See https://www.cs.ubc.ca/~poole/aibook/figures/ch04/cross2cn.xml for a representation in the applet. See https://www.cs.ubc.ca/~poole/aibook/figures/ch04/cross2ac.xml for a representation in the applet of the arc consistent network.
Number the squares on the intersections of words s1-s9 (s1 is the square with a 1 in it, s2 has a 2 in it and s8 has a 6 in it).
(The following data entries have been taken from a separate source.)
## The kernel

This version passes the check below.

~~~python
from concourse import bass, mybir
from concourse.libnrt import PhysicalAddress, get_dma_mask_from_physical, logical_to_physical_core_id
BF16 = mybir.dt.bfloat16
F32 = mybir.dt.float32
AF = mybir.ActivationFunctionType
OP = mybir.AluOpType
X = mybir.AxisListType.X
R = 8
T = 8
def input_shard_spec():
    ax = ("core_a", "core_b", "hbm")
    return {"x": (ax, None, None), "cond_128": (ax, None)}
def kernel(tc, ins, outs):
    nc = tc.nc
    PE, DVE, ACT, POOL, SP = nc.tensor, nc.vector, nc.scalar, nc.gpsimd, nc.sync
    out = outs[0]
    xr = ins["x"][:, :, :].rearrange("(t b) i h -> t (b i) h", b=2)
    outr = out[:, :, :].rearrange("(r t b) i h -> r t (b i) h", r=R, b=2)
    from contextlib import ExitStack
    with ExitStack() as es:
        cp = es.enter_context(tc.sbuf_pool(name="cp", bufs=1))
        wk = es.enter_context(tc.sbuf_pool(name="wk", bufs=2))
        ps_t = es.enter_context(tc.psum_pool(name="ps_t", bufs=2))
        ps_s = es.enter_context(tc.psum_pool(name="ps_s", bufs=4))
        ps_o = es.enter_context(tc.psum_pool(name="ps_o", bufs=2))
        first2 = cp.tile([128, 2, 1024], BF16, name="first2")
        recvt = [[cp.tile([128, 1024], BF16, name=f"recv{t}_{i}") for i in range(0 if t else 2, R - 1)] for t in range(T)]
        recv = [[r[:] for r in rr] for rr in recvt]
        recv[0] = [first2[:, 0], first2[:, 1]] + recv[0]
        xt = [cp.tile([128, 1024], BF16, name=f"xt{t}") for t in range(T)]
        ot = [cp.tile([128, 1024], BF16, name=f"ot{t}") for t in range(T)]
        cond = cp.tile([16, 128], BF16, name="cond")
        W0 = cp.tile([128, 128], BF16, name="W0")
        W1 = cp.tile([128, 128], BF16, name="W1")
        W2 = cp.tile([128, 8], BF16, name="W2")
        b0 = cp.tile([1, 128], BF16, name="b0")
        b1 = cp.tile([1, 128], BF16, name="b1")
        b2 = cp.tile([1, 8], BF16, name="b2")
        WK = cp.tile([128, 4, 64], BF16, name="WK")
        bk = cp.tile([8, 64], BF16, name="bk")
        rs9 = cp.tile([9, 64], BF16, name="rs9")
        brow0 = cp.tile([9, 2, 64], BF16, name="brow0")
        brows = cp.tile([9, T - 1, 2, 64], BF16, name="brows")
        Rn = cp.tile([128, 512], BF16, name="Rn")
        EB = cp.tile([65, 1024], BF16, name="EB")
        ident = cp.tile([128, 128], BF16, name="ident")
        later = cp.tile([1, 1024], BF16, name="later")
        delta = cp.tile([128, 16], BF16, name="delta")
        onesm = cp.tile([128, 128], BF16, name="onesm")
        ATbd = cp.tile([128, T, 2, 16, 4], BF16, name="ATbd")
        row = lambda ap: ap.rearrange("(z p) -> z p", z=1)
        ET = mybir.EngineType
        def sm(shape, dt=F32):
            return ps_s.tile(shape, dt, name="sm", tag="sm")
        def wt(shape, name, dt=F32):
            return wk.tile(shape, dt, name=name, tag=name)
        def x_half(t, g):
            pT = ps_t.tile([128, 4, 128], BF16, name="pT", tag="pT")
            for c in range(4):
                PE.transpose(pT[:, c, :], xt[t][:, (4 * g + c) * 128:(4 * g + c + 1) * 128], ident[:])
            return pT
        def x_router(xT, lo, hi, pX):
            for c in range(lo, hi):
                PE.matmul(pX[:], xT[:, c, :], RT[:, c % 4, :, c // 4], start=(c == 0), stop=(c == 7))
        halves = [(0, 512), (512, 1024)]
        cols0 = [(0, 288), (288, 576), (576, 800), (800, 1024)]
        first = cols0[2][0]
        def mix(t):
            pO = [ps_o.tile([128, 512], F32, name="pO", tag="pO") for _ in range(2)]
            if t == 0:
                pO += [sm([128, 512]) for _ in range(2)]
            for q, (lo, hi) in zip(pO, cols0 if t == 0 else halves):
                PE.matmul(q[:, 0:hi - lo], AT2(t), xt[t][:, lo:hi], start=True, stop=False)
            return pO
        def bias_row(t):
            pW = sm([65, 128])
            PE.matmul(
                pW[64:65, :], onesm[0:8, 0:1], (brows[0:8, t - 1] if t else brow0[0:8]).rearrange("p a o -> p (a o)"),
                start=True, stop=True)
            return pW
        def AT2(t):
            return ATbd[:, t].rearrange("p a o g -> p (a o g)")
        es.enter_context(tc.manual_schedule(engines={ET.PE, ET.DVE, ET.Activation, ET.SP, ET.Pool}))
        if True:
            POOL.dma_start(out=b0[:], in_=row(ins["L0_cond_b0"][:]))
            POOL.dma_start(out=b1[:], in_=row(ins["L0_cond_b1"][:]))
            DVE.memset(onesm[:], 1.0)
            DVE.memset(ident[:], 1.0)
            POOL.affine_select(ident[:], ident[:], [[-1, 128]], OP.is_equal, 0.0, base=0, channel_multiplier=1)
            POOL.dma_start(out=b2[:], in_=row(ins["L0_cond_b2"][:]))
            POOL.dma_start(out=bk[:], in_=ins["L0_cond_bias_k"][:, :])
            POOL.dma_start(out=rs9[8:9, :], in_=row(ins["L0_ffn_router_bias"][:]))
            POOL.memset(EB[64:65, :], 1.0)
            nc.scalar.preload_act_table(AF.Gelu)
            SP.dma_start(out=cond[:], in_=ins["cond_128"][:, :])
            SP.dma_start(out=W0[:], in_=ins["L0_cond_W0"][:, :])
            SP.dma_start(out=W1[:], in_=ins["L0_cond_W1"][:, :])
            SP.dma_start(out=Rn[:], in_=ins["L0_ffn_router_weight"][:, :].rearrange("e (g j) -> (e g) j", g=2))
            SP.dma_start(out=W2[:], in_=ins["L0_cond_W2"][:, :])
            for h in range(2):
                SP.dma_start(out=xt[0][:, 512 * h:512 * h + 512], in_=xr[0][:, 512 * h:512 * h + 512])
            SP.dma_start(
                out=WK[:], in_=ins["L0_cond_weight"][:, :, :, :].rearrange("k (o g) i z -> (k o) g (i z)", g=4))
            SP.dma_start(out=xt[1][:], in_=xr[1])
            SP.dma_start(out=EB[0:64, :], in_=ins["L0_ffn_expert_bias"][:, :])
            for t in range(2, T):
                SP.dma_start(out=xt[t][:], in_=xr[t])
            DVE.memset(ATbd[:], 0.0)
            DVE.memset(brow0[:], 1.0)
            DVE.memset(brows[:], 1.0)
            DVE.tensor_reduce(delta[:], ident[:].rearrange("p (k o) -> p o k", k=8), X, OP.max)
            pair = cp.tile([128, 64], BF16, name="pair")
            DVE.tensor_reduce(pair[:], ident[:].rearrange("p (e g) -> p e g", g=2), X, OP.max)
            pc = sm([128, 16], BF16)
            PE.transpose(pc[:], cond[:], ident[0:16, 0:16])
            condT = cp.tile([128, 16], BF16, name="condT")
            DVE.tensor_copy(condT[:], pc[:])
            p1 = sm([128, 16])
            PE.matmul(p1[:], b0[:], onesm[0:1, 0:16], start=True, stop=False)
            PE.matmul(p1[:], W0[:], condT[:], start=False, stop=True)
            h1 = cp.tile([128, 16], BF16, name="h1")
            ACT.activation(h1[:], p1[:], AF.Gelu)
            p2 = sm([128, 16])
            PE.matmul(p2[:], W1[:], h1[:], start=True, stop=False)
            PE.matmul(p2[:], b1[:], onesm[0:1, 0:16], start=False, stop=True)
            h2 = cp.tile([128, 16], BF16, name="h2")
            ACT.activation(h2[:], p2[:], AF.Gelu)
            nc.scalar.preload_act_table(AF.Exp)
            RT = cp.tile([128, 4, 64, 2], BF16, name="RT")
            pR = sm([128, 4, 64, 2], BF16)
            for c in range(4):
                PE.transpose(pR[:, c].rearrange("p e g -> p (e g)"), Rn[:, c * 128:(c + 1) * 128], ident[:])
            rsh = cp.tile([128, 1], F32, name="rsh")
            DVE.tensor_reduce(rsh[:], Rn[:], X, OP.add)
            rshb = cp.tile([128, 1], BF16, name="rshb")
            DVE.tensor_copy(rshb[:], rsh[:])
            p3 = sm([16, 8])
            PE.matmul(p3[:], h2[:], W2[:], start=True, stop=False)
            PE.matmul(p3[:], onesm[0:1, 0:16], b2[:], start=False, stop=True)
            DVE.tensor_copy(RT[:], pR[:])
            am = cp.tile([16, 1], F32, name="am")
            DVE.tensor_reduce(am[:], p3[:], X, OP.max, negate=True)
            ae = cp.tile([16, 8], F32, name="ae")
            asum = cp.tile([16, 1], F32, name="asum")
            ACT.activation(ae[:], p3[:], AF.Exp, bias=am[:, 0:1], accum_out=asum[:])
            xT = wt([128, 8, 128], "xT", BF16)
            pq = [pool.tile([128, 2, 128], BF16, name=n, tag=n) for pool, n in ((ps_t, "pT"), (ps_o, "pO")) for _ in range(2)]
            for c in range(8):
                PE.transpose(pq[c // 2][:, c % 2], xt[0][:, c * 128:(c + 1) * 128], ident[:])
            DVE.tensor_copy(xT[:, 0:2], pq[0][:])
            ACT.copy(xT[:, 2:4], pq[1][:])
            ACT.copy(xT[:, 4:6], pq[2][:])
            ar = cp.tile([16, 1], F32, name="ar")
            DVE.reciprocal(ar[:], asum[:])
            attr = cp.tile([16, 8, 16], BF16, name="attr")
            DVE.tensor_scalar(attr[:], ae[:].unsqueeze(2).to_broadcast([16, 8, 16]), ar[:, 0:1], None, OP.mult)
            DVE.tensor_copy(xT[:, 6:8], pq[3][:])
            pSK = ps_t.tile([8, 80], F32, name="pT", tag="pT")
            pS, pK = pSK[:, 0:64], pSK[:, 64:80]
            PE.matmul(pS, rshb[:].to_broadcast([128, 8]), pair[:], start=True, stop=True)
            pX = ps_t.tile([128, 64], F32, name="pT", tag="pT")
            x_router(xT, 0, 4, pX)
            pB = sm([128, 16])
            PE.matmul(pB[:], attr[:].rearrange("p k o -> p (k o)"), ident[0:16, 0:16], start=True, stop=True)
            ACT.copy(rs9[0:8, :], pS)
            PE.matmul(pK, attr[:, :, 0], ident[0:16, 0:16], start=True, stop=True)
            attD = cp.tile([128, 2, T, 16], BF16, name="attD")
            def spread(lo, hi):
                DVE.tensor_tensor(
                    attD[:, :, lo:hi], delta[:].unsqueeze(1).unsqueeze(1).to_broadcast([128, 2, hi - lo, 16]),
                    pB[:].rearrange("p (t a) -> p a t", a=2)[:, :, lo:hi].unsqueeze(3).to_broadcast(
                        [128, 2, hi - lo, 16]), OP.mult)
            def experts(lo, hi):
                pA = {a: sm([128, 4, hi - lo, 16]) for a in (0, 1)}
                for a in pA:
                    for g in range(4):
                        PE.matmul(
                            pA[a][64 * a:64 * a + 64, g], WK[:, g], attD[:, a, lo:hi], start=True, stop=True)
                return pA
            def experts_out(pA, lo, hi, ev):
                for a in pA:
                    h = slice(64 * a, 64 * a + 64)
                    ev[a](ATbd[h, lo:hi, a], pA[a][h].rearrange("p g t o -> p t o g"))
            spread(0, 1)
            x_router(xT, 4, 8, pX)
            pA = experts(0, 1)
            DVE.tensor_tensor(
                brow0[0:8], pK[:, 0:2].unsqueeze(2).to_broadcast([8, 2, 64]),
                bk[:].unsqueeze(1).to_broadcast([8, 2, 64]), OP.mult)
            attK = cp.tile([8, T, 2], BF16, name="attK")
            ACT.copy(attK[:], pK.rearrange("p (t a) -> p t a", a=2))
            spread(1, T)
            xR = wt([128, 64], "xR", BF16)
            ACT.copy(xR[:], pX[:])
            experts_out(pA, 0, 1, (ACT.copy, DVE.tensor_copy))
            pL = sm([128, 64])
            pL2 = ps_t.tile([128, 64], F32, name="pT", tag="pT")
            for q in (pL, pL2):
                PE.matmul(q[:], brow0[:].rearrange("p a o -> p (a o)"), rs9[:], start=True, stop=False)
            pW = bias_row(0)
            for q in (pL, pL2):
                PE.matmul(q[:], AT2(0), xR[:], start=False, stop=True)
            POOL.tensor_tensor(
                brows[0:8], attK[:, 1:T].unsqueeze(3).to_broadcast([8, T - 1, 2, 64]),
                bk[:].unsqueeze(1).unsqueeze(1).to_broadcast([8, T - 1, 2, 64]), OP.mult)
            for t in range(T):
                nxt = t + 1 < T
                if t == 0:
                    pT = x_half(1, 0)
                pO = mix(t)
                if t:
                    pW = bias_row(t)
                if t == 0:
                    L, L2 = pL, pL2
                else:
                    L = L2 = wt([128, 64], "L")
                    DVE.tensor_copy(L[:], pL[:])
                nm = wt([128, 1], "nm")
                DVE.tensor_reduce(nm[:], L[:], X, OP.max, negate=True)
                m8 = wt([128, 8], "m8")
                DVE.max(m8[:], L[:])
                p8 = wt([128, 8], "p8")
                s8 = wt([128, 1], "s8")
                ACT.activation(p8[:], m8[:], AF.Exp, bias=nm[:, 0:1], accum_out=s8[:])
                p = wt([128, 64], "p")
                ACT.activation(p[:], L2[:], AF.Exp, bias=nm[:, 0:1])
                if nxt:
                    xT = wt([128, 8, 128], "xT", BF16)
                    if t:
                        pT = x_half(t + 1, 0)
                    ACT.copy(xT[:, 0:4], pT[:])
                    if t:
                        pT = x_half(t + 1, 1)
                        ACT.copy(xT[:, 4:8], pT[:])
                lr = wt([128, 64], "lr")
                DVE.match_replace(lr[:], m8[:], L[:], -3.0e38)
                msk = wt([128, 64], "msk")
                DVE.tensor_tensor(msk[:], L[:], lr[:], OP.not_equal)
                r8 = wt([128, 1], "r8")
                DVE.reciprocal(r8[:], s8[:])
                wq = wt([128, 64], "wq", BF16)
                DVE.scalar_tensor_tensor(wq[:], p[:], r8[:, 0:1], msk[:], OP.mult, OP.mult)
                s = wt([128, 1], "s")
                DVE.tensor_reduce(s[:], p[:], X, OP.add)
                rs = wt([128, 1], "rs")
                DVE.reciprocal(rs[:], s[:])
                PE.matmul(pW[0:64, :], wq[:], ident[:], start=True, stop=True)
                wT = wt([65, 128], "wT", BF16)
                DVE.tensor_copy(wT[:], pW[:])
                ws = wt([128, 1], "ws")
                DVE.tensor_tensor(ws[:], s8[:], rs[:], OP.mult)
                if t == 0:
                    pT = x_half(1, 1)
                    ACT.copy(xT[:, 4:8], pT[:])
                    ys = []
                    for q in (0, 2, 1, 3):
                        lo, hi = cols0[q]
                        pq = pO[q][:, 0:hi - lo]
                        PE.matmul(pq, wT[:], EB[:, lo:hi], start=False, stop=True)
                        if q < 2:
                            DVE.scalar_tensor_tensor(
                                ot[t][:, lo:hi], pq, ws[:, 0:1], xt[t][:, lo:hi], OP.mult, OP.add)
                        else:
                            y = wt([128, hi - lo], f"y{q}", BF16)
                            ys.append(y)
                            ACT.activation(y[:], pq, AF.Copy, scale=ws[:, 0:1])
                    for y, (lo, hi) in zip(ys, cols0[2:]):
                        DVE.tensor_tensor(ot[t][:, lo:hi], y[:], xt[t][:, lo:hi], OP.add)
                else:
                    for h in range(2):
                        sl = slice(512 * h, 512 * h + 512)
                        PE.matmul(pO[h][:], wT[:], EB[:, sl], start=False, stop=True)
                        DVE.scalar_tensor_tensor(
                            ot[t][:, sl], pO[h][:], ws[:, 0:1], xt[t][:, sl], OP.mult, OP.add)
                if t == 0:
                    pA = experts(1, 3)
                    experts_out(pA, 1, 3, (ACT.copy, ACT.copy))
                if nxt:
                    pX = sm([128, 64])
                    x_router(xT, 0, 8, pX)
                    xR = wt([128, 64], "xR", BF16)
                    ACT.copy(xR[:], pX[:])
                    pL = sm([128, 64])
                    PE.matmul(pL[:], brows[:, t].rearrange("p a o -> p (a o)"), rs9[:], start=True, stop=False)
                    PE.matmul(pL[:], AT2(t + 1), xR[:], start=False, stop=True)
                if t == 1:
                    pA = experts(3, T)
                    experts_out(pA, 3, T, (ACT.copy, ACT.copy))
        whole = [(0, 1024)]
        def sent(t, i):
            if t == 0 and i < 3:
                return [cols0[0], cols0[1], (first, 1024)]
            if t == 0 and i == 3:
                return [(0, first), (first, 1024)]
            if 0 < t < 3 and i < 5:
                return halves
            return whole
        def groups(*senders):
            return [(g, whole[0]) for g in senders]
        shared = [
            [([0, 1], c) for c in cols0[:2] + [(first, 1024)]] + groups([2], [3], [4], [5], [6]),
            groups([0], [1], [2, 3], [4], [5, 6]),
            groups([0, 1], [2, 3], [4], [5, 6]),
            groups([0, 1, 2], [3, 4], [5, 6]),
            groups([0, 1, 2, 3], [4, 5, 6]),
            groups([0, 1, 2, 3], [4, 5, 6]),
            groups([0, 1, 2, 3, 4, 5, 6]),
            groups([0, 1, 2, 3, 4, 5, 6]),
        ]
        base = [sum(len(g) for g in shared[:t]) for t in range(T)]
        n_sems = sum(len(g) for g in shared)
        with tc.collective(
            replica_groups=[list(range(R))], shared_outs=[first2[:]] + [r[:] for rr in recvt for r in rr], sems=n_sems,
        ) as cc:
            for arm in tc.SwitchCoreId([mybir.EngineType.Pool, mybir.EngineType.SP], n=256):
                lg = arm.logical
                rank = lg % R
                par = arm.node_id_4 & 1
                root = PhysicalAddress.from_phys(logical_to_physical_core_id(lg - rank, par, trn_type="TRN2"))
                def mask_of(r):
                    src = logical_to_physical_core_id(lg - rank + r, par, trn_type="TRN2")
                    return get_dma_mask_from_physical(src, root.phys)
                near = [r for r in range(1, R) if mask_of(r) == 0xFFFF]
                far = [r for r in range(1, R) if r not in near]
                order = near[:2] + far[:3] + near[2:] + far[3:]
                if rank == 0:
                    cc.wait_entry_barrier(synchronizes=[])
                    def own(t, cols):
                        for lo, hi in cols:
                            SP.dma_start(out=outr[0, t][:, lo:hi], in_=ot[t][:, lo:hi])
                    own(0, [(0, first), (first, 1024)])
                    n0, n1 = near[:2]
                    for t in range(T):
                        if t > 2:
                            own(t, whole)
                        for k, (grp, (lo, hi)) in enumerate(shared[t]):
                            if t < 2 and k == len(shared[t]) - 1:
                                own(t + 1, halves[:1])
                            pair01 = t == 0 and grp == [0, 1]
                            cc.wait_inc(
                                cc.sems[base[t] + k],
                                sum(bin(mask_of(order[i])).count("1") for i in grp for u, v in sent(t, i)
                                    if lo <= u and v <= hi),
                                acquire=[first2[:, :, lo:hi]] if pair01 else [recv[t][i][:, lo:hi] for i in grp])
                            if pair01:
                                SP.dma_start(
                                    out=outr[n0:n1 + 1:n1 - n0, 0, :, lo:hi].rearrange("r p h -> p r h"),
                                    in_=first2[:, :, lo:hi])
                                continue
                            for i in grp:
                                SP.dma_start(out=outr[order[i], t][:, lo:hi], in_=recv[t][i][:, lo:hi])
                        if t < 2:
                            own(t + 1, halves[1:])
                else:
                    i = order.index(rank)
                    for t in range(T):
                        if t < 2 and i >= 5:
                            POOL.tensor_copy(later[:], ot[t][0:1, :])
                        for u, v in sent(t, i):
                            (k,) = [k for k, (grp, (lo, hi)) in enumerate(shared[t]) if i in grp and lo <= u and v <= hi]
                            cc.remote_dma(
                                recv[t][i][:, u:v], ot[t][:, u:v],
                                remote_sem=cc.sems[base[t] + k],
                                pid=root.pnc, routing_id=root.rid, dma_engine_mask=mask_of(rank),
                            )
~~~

The arc consistent form has:
s1: h,s,t s2: e,h,o s3: a,h,o s4: e,n,t s5: i,s,u s6: a,e,r s7: g,l,s s8: d,e,k s9: n,s,v
Let's first eliminate 1a: We get the constraint on <1d, 2d> with the elements {<haste, eta>, <sound, one>, <think, her>}.
Eliminate 3a, gives the relation on <1d, 2d> with elements: {<haste, eta>, <sound, one>, <think, her>}. These combine to the same relation on <1d, 2d>.
We can now eliminate 2d, which creates a relation on <1d, 4a> with domain {<haste, usage>, <sound, fuels>, <think, first>}. Again this provides no more constraints than the previous relation on <1d, 4a>.
We can now eliminate 1d and create a relation on <6a, 4a> with domain: {<easy, usage>, <else, usage>, <desk, fuels>}.
If we eliminate 5d, we create a relation on <6a, 4a> with domain: {<desk, fuels>, <easy, fuels>, <else, fuels>, <kind, first>}.
These last two can be combined giving their intersection: {<desk, fuels>, <kind, first>}.
This is then only relation left and there are two solutions on <6a, 4a>. Each of these gives rise to a unique solution.
If you eliminate 1d (or 4a) first, you create a relation on 3 variables which is much more complicated and less efficient. So that elimination ordering does affect efficiency.
There is a solution tree based on the variable ordering C, D, A, B, E at https://www.cs.ubc.ca/~poole/aibook/figures/ch04/schedSearchTree.txt
You can try to split the domain of D. There are two cases, D = 2 and D = 3.